The Student News Site of Macalester College

The Mac Weekly

The Student News Site of Macalester College

The Mac Weekly

Truth at 24 frames per second

By Steve Sedlak

I don’t know where to start with “WALL-E,” the latest creation from Pixar Animation Studios. “WALL-E” may not be art cinema, but it must be something special considering its spot at number 30 on IMDb’s Top 250 list, between “Citizen Kane” and “The Matrix.” Of course, it’s easy to discredit this list-it claims “The Dark Knight” is the fourth best movie of all time (just after “The Godfather: Part II” and right before “The Good, the Bad and the Ugly”).Whether or not it deserves this ranking, “WALL-E” tells the simple, charming tale of a lonely trash robot on planet Earth, hundreds of years from now. Earth has been covered in waste and can no longer support life (as a wonderfully designed scene with a holographic TV screen tells us). Humans have boarded large cruise-ship-like vessels and are waiting in outer space for things to cool down while little robots, like Wall-E, take care of the mess at home.

One day, Eve appears, a probe searching for plant life on earth. Wall-E falls in robot love with Eve and shows her a plant he found in an abandoned refrigerator. Getting this plant where it needs to go becomes Wall-E and Eve’s “directive.”
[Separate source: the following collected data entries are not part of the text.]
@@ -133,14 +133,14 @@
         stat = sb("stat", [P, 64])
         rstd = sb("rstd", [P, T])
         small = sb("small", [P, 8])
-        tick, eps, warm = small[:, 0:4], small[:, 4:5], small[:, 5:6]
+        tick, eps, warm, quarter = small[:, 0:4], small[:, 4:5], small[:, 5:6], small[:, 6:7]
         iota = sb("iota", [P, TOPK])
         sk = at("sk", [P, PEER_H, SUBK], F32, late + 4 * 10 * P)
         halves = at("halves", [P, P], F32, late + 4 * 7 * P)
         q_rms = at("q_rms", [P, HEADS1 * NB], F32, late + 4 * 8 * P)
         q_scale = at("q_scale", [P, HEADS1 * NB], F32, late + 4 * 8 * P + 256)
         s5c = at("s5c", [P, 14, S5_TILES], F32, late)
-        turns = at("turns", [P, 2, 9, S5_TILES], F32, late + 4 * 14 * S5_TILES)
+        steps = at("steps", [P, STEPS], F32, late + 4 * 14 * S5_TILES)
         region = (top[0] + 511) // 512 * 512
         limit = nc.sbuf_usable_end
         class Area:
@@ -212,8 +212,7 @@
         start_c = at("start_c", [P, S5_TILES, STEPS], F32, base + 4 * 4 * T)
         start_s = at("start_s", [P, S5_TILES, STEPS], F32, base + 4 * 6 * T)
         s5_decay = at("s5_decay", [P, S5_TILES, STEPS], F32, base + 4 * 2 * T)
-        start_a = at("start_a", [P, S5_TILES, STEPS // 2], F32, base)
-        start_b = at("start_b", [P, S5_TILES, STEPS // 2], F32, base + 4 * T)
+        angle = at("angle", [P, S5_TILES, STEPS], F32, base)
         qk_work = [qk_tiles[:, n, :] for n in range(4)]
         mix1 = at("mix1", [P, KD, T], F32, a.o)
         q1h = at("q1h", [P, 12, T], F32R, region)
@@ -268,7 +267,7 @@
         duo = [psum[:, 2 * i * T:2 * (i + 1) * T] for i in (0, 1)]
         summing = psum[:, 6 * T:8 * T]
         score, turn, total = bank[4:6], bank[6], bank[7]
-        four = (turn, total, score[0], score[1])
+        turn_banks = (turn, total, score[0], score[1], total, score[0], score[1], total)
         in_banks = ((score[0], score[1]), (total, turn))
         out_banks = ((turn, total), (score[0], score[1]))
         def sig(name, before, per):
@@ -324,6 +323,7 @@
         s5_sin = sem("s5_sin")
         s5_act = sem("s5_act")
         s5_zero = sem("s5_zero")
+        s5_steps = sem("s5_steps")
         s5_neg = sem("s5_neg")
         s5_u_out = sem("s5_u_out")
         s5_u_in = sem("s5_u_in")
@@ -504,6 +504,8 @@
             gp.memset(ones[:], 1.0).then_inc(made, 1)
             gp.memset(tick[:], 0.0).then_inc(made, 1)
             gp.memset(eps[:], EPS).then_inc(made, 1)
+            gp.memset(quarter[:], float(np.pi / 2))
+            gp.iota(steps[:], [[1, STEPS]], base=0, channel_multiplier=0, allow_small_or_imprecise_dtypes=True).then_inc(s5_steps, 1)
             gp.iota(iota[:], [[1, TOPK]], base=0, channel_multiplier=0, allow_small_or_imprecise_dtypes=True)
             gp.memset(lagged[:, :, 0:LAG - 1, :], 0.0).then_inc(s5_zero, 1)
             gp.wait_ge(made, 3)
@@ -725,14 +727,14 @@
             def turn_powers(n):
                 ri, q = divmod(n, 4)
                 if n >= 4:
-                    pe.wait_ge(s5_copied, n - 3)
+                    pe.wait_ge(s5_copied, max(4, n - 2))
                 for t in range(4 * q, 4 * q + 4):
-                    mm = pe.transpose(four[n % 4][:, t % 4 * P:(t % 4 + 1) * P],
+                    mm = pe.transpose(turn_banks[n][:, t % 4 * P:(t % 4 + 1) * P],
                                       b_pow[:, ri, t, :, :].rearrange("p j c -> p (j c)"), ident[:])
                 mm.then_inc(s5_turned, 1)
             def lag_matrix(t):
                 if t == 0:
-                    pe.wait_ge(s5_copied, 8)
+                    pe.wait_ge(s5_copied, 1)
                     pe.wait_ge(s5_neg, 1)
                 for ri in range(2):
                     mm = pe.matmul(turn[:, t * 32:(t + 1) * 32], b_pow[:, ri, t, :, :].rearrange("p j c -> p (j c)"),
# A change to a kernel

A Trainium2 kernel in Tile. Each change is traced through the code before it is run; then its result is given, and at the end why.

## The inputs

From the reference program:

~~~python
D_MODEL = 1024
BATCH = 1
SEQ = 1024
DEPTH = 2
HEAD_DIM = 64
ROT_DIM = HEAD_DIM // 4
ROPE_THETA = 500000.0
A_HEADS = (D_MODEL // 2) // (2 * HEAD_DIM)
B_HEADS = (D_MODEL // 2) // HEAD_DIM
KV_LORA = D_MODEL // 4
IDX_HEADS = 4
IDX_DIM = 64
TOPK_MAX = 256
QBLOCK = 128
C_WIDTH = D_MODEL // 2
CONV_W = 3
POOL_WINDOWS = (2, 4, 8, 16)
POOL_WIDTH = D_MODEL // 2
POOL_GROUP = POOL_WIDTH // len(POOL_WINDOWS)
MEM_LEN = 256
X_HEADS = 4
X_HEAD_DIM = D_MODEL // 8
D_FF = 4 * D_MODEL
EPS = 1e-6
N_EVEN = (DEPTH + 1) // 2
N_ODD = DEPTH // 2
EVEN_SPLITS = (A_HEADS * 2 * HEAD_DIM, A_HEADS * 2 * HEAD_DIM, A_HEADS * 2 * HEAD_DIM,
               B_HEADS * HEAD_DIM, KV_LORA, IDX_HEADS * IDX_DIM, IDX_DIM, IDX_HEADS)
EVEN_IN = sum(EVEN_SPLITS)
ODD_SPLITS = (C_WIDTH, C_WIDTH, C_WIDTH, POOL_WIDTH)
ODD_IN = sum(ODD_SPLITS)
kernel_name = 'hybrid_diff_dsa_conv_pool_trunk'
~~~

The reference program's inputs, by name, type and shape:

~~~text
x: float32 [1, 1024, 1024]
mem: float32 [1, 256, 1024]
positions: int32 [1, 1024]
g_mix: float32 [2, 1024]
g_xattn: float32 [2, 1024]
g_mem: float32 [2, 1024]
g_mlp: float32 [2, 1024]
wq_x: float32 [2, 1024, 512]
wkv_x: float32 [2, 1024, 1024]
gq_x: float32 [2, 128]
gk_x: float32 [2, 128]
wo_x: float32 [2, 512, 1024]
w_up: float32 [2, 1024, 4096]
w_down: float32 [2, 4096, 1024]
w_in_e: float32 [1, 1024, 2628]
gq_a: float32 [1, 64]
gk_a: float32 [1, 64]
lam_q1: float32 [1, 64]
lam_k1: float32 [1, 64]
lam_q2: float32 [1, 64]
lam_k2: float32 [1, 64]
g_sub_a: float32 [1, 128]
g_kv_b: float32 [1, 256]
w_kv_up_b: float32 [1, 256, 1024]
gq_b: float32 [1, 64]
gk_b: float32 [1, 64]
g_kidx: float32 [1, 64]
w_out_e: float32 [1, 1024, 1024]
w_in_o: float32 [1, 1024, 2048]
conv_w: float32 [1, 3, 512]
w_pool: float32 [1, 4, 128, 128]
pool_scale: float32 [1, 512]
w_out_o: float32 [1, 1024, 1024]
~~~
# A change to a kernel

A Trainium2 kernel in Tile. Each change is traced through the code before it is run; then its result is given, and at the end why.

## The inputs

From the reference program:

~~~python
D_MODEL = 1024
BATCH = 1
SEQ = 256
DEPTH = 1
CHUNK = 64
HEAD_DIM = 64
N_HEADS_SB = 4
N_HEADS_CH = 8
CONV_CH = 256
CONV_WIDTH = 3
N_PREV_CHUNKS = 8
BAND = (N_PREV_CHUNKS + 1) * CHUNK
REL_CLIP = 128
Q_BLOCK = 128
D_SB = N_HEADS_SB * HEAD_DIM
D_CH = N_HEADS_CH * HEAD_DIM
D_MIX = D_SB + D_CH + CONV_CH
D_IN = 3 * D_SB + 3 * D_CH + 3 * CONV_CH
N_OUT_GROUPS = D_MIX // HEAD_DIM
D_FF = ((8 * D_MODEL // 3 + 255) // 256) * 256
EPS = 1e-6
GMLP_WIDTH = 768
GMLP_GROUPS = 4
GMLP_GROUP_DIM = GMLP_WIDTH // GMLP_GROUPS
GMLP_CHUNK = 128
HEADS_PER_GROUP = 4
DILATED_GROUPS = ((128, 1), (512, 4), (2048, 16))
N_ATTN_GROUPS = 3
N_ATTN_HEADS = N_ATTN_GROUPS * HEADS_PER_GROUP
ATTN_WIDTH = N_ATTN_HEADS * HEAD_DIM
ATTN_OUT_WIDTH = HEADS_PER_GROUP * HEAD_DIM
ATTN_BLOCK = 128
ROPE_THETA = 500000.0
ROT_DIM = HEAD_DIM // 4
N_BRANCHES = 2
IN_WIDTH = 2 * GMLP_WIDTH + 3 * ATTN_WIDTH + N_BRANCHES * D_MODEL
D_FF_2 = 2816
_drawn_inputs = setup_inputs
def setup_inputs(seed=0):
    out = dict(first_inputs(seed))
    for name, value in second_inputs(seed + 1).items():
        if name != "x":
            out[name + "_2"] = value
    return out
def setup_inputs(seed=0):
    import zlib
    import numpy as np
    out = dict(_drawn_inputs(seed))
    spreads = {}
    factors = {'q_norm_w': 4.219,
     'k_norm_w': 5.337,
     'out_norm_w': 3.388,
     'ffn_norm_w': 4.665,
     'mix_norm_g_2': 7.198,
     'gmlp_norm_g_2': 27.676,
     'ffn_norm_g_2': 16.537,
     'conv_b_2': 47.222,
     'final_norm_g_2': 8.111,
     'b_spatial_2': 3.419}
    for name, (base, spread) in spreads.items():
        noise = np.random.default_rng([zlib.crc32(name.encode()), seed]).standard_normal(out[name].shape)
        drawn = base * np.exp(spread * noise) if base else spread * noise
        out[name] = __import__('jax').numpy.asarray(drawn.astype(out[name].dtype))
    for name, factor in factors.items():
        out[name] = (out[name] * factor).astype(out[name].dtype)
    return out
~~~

There is a certain joy in the way “WALL-E” tells its story. Strangely enough, while the story world of “WALL-E” takes us hundreds of years into the future, some of the film’s techniques date back nearly 80 years in filmic history. It’s difficult to watch “WALL-E” and not recall the Chaplin films of the ’20s and ’30s. One can’t resist the charm of the movie’s reworking of silent film technique. Much in the same way that Wall-E religiously watches clips from the failed movie musical “Hello, Dolly!” (1969), it is as though someone at Pixar picked up something old and almost forgotten in this film and revived it beautifully.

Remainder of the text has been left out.